According to the Global Burden of Disease study 4.7 million people died prematurely in 2017 as a result of obesity. To put this into context: this was close to four times the number that died in road accidents, and close to five times the number that died from HIV/AIDS in 2017.5

Debating BMI and the definition of Obesity

While BMI remains the common measure to determine one aspect of an individual’s nutritional status, used by the WHO and the CDC for example, it is important to note that there are a number of criticisms of using BMI alone as a health and nutrition measure. Mainly, arguments center around the fact that: 

  • BMI “makes no allowance for the relative proportions of bone, muscle and fat in the body. But bone is denser than muscle and twice as dense as fat, so a person with strong bones, good muscle tone and low fat will have a high BMI. Thus, athletes and fit, health-conscious movie stars who work out a lot tend to find themselves classified as overweight or even obese.”
  • “[BMI] suggests that there are distinct categories of underweight, ideal, overweight and obese, with sharp boundaries that hinge on a decimal place…[according to this NPR reporter] that is total nonsense.”

(Devlin, 2009).

Physicians must therefore evaluate BMI results carefully on a individual basis. Despite outlier cases where BMI is an inappropriate indicator of body fat, its use provides a reasonable measure of the risk of weight-related health factors across most individuals across the general population (Ritchie and Roser, 2017b).
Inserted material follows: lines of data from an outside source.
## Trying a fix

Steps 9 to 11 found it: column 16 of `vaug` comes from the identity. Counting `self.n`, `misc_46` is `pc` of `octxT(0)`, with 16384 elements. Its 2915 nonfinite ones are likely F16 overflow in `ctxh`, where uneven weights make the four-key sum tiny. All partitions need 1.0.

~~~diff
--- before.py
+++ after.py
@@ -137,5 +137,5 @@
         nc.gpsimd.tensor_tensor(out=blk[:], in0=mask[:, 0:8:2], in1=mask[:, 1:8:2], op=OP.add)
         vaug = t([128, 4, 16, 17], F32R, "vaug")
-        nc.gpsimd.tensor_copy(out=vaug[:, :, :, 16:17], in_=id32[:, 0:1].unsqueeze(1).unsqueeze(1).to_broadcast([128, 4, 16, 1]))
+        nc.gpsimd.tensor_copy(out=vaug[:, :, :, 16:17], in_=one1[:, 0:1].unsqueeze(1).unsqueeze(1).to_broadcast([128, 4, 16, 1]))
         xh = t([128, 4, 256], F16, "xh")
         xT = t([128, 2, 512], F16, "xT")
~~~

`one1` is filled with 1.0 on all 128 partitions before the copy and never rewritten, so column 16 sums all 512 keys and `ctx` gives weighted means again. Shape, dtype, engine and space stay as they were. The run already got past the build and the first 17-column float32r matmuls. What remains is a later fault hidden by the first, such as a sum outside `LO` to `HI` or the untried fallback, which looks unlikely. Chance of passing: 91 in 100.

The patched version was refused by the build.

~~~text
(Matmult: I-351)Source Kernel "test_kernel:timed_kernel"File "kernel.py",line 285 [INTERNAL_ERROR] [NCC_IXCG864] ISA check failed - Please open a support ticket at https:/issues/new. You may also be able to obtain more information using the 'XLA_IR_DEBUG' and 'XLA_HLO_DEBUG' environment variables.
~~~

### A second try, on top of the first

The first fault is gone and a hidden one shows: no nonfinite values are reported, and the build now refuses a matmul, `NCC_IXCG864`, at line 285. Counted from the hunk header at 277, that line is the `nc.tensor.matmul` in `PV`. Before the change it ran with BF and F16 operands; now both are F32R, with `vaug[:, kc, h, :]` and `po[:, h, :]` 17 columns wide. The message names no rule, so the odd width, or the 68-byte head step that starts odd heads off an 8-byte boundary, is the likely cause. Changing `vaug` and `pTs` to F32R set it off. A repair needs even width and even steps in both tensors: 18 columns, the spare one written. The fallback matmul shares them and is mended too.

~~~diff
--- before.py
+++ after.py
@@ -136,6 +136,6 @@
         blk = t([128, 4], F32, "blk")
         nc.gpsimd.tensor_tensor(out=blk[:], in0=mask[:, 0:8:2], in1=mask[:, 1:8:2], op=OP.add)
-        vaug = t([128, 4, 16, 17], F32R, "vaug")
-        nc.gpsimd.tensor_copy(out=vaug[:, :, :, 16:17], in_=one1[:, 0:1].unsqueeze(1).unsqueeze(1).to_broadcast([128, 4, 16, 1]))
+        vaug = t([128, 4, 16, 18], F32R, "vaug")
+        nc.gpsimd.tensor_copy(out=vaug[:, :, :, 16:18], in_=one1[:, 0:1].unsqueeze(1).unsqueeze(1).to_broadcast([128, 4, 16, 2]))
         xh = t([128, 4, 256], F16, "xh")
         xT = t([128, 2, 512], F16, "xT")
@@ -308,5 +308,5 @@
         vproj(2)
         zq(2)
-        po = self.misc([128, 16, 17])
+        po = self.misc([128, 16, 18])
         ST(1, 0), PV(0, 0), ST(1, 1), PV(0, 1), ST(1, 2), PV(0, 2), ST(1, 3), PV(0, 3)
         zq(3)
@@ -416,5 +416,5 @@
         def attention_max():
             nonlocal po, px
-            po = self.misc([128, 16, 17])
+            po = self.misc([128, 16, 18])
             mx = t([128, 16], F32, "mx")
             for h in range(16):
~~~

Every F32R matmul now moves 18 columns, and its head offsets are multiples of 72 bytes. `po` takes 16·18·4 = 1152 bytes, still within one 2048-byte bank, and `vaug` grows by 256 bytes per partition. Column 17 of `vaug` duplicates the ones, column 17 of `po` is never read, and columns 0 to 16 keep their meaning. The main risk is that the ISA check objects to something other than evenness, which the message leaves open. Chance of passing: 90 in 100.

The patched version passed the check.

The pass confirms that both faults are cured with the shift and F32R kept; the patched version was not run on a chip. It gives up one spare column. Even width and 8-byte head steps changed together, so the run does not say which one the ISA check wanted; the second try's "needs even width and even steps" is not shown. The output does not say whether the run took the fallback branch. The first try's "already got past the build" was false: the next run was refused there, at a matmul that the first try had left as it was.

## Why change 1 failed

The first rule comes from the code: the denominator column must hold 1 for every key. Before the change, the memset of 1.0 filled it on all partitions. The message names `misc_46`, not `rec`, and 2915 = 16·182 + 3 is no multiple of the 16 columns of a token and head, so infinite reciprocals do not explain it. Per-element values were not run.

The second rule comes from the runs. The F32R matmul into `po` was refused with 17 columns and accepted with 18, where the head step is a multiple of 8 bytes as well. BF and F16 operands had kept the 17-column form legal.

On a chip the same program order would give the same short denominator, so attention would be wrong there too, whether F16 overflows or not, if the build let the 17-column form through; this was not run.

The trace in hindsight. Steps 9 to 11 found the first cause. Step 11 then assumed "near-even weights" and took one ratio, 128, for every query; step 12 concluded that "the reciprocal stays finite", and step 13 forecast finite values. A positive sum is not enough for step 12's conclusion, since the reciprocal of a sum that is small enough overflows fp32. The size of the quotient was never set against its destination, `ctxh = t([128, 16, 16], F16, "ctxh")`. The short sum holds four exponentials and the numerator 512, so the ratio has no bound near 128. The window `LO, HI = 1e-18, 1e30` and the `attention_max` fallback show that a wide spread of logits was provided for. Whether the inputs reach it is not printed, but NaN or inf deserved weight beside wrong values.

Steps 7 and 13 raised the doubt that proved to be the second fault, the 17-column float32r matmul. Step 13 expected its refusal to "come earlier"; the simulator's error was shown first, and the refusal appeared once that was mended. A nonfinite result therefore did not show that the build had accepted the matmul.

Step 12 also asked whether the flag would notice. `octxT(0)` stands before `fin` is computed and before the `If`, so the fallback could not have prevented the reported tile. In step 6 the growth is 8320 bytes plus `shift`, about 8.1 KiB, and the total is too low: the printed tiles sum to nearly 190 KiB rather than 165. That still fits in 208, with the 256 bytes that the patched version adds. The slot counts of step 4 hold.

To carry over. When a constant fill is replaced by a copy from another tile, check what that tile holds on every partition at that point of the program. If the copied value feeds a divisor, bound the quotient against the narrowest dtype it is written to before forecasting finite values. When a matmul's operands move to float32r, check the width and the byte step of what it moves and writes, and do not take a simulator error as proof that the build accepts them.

Basically, while overnutrition and obesity are scientifically linked to a number of poor health outcomes, many — many — people who have a high BMI and would, according to the formula, be considered overweight or obese, are actually very healthy individuals. Health status must consider a number of factors on the individual level to truly guague health. BMI should not be the absolute definition of good or poor health alone.

So, as you move through this section read global statistics on obesity in the context of this debate over how exactly to measure obesity in Public and Global Health and clinical medicine.

Most importantly for our understanding of overnutrition in the context of Global Health is that cheap, easy, processed calories have become more readily available almost everywhere around the world — but these calories are not quality, healthy calories providing the right balance of macro- and micro-nutrients that individuals — especially children and adolescents — need to develop in healthy ways.

This short [optional] National Public Radio report (4 minutes) Top 10 Reasons Why the BMI is Bogus details these critiques. You can also read the related article here.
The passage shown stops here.